━━━ Exercise data
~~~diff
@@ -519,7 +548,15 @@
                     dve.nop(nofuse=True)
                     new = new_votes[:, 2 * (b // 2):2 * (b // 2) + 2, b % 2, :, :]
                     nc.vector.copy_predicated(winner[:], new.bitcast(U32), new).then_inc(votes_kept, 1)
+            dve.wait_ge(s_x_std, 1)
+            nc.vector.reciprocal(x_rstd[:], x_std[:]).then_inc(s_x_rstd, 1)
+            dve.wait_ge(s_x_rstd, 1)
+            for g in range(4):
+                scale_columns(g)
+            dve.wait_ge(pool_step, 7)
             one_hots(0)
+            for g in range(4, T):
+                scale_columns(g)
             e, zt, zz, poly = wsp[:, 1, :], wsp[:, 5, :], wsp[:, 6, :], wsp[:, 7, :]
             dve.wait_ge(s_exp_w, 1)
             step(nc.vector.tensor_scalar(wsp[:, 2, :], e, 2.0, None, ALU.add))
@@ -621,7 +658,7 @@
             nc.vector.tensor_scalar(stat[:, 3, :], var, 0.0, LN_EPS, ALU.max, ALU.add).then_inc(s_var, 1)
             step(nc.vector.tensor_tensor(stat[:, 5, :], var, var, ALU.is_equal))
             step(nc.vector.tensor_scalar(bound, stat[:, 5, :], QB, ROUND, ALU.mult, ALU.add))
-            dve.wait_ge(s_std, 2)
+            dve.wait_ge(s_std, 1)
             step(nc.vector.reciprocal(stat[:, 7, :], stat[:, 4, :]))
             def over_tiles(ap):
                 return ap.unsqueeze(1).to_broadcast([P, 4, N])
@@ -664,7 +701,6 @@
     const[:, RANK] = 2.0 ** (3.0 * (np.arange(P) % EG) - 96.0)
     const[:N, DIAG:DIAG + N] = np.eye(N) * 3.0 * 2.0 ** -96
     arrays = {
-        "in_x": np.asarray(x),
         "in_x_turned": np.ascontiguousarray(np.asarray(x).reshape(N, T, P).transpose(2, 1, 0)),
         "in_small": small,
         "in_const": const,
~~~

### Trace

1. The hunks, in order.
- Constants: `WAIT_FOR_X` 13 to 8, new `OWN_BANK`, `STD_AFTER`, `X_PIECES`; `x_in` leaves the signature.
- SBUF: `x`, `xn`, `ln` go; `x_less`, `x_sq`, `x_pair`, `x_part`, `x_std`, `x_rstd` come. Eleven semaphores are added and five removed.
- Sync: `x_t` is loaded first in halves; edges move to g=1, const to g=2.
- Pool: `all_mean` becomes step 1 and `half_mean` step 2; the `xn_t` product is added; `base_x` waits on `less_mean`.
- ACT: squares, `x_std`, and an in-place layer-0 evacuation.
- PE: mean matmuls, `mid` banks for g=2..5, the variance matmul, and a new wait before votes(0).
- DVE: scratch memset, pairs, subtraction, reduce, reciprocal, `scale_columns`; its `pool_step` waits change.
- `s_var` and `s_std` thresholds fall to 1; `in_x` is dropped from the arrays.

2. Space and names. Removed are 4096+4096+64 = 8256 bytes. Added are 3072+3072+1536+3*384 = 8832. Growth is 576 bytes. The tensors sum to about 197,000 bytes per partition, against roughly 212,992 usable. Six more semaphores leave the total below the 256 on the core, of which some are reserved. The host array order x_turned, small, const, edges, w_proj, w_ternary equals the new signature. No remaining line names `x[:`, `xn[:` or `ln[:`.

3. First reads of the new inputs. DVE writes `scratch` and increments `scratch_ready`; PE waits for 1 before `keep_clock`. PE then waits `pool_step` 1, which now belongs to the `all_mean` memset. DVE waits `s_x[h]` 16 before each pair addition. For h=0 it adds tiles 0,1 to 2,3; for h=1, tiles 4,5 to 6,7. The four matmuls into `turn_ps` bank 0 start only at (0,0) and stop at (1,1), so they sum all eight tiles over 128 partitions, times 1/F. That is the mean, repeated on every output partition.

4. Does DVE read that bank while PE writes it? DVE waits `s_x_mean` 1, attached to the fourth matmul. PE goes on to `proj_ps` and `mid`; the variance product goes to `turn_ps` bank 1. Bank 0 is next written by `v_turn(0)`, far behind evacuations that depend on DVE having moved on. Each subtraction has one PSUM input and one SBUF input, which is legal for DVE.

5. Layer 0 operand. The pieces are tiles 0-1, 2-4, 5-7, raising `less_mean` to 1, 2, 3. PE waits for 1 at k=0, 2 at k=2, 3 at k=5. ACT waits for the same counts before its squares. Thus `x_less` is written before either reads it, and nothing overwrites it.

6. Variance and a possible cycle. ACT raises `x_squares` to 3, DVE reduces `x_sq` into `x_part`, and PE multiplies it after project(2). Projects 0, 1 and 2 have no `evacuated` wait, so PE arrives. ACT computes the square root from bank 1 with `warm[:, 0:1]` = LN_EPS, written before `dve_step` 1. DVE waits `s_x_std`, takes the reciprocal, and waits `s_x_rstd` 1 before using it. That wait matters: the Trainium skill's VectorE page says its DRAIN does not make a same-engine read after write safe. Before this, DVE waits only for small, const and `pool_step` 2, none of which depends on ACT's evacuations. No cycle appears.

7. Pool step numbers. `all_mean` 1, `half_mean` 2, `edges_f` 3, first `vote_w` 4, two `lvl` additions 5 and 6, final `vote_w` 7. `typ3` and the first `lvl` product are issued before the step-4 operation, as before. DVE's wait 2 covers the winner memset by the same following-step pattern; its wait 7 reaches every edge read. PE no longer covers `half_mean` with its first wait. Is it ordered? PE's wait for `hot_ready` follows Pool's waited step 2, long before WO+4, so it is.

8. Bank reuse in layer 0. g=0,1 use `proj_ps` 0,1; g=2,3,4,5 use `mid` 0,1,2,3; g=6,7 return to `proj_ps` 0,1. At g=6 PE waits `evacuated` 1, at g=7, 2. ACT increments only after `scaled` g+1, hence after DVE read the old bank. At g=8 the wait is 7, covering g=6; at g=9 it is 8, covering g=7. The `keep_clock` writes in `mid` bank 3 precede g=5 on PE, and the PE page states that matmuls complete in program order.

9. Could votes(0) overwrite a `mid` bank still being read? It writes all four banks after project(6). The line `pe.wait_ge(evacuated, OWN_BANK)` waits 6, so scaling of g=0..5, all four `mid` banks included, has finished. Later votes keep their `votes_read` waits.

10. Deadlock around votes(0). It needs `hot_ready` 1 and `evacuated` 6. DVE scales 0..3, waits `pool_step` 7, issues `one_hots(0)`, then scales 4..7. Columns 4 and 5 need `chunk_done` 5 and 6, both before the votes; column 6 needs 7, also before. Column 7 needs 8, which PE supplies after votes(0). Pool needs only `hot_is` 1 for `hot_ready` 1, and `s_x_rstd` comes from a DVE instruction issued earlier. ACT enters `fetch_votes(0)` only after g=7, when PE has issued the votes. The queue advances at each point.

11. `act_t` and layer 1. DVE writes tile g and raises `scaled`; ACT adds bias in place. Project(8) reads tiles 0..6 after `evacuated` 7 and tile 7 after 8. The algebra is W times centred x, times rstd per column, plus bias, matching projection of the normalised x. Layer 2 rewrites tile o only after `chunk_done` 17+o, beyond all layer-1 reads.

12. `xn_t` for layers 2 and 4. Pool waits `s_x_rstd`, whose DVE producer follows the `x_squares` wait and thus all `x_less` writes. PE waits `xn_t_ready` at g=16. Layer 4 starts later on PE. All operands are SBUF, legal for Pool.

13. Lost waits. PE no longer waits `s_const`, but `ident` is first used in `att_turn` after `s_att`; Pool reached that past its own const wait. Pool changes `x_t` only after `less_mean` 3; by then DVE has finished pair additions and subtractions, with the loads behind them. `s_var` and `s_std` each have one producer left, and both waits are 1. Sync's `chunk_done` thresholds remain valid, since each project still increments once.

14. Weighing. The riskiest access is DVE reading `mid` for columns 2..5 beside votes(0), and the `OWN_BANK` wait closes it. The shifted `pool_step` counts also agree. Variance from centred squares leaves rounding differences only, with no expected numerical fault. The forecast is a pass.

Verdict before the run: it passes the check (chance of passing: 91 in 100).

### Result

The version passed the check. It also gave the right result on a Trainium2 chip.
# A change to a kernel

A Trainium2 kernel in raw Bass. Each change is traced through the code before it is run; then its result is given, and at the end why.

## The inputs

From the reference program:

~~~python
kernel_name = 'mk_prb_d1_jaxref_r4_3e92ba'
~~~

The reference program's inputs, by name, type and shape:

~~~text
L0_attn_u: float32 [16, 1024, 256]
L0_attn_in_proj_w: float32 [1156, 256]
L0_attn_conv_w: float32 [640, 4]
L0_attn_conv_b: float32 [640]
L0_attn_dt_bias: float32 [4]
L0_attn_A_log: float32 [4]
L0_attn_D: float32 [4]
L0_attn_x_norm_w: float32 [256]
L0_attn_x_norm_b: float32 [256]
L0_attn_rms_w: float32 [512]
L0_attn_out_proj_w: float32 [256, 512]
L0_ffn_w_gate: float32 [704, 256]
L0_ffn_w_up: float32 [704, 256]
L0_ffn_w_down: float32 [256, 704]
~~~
━━━━━━
» Activity: Precisely the lines between those holding "from the arrays." and "3. First reads", inclusive, are to be reproduced from the listing above, with nothing added.

» Solution:
- `s_var` and `s_std` thresholds fall to 1; `in_x` is dropped from the arrays.

2. Space and names. Removed are 4096+4096+64 = 8256 bytes. Added are 3072+3072+1536+3*384 = 8832. Growth is 576 bytes. The tensors sum to about 197,000 bytes per partition, against roughly 212,992 usable. Six more semaphores leave the total below the 256 on the core, of which some are reserved. The host array order x_turned, small, const, edges, w_proj, w_ternary equals the new signature. No remaining line names `x[:`, `xn[:` or `ln[:`.

3. First reads of the new inputs. DVE writes `scratch` and increments `scratch_ready`; PE waits for 1 before `keep_clock`. PE then waits `pool_step` 1, which now belongs to the `all_mean` memset. DVE waits `s_x[h]` 16 before each pair addition. For h=0 it adds tiles 0,1 to 2,3; for h=1, tiles 4,5 to 6,7. The four matmuls into `turn_ps` bank 0 start only at (0,0) and stop at (1,1), so they sum all eight tiles over 128 partitions, times 1/F. That is the mean, repeated on every output partition.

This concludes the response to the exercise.